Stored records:
------------------------
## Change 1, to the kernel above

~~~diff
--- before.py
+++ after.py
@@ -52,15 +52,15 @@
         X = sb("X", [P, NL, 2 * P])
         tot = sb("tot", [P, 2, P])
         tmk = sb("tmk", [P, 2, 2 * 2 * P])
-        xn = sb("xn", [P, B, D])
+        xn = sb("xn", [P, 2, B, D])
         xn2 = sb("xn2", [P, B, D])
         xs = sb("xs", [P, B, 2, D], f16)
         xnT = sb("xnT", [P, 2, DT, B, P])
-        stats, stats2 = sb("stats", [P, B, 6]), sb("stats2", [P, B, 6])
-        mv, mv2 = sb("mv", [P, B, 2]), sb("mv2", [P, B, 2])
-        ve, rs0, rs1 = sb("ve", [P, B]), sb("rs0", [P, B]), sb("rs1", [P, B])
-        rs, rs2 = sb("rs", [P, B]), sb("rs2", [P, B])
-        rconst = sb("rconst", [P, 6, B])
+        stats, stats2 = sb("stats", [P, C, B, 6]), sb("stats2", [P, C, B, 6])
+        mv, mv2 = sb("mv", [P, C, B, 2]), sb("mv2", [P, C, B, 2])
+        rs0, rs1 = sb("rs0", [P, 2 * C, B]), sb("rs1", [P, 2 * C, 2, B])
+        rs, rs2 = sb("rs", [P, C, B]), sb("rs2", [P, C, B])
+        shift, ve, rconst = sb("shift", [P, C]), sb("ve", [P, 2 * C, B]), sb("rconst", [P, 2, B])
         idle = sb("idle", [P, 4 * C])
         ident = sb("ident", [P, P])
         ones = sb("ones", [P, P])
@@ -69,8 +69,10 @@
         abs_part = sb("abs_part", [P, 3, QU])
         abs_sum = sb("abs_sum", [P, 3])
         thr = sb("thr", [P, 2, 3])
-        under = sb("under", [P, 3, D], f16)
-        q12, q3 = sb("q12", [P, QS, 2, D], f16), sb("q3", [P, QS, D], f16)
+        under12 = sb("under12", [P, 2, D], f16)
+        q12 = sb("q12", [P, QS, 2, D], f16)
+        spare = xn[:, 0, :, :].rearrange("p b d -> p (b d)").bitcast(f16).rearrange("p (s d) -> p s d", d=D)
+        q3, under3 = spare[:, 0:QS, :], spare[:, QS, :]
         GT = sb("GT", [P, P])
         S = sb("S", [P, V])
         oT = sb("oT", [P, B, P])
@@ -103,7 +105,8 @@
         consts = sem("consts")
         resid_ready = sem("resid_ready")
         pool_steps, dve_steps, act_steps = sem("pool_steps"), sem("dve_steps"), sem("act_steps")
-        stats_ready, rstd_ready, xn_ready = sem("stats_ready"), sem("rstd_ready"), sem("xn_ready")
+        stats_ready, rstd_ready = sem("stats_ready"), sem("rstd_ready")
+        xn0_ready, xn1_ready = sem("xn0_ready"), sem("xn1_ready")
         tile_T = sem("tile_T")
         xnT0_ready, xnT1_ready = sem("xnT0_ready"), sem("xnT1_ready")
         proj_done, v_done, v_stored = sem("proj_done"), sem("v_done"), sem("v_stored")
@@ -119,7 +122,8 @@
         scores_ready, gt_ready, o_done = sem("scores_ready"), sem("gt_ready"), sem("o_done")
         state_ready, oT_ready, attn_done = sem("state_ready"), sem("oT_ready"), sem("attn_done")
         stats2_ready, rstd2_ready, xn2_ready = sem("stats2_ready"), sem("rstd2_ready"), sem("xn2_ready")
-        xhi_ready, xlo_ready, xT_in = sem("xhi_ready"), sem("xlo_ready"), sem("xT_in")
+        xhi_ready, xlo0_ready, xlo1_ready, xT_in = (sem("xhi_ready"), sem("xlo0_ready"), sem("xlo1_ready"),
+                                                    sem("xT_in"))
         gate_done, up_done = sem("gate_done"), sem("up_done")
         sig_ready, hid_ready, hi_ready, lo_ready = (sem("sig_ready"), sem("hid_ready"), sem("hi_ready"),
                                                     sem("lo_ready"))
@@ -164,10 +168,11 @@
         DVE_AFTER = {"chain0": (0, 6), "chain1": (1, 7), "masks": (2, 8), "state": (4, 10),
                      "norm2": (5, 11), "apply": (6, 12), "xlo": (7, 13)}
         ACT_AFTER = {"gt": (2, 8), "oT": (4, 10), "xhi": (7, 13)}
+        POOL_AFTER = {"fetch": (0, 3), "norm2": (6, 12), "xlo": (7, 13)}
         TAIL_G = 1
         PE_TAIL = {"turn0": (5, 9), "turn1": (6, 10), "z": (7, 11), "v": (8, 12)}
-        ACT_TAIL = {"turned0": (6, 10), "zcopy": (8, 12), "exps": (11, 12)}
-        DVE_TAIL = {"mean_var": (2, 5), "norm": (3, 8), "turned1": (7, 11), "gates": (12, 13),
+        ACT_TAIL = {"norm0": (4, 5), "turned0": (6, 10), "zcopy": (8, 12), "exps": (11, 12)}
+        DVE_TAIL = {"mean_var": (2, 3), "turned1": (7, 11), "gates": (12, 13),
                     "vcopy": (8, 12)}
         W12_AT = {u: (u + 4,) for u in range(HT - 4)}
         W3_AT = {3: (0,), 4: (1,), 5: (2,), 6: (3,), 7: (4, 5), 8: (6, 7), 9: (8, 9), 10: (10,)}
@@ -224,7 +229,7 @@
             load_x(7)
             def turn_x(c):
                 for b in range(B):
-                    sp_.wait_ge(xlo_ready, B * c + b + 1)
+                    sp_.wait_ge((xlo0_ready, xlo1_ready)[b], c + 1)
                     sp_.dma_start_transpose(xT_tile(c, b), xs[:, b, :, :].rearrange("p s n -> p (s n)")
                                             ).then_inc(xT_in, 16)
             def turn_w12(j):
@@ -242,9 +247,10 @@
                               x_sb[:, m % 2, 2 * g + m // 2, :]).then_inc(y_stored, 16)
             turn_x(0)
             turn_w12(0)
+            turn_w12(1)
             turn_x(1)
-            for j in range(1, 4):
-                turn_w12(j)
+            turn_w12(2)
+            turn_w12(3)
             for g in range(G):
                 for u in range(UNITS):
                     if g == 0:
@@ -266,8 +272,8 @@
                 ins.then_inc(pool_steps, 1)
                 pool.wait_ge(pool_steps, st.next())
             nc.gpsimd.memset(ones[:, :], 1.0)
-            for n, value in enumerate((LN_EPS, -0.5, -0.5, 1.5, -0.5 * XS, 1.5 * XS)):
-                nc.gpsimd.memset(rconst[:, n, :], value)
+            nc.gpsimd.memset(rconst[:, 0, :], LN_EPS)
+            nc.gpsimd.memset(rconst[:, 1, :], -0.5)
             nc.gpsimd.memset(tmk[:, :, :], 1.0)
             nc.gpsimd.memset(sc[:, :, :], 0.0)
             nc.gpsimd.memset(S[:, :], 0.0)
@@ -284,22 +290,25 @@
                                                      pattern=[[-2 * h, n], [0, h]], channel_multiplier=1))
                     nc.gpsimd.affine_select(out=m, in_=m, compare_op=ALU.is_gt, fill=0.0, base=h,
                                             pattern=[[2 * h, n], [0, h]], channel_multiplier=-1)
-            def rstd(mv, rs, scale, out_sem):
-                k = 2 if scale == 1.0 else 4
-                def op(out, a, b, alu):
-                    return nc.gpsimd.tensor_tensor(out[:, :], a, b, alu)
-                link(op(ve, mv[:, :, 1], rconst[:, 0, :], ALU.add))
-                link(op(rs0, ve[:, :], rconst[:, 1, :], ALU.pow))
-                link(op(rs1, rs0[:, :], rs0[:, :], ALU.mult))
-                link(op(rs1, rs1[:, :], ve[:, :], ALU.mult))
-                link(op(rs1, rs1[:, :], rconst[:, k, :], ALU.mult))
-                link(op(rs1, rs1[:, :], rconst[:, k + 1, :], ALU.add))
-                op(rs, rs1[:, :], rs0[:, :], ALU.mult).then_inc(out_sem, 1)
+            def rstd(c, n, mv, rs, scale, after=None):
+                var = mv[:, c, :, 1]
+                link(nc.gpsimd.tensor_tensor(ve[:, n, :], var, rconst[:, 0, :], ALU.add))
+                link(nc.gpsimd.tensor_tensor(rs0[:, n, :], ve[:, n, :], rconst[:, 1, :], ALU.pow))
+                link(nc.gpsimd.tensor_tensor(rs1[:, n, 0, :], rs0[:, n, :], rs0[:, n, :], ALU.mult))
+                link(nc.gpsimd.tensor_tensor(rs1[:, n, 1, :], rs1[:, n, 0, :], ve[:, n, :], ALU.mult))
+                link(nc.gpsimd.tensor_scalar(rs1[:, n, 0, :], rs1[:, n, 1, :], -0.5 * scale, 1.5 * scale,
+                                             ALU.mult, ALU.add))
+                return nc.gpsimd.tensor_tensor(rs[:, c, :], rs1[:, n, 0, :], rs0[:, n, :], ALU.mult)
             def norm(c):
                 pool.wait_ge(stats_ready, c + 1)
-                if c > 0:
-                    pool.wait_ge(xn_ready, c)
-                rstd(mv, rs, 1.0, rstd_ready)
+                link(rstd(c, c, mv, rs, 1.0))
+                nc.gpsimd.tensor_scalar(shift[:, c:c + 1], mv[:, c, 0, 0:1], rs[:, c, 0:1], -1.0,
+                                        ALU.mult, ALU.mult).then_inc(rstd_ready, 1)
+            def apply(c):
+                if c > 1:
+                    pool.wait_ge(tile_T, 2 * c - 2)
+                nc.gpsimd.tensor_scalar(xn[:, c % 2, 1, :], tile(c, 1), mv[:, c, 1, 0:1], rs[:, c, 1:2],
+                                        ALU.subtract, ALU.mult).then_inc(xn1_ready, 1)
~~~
------------------------
Reproduce the lines above, beginning at the line with "turn_w12(0)" and stopping after the line with "k, :], ALU.mult))", exactly as they are.

= Response area =
             turn_w12(0)
+            turn_w12(1)
             turn_x(1)
-            for j in range(1, 4):
-                turn_w12(j)
+            turn_w12(2)
+            turn_w12(3)
             for g in range(G):
                 for u in range(UNITS):
                     if g == 0:
@@ -266,8 +272,8 @@
                 ins.then_inc(pool_steps, 1)
                 pool.wait_ge(pool_steps, st.next())
             nc.gpsimd.memset(ones[:, :], 1.0)
-            for n, value in enumerate((LN_EPS, -0.5, -0.5, 1.5, -0.5 * XS, 1.5 * XS)):
-                nc.gpsimd.memset(rconst[:, n, :], value)
+            nc.gpsimd.memset(rconst[:, 0, :], LN_EPS)
+            nc.gpsimd.memset(rconst[:, 1, :], -0.5)
             nc.gpsimd.memset(tmk[:, :, :], 1.0)
             nc.gpsimd.memset(sc[:, :, :], 0.0)
             nc.gpsimd.memset(S[:, :], 0.0)
@@ -284,22 +290,25 @@
                                                      pattern=[[-2 * h, n], [0, h]], channel_multiplier=1))
                     nc.gpsimd.affine_select(out=m, in_=m, compare_op=ALU.is_gt, fill=0.0, base=h,
                                             pattern=[[2 * h, n], [0, h]], channel_multiplier=-1)
-            def rstd(mv, rs, scale, out_sem):
-                k = 2 if scale == 1.0 else 4
-                def op(out, a, b, alu):
-                    return nc.gpsimd.tensor_tensor(out[:, :], a, b, alu)
-                link(op(ve, mv[:, :, 1], rconst[:, 0, :], ALU.add))
-                link(op(rs0, ve[:, :], rconst[:, 1, :], ALU.pow))
-                link(op(rs1, rs0[:, :], rs0[:, :], ALU.mult))
-                link(op(rs1, rs1[:, :], ve[:, :], ALU.mult))
-                link(op(rs1, rs1[:, :], rconst[:, k, :], ALU.mult))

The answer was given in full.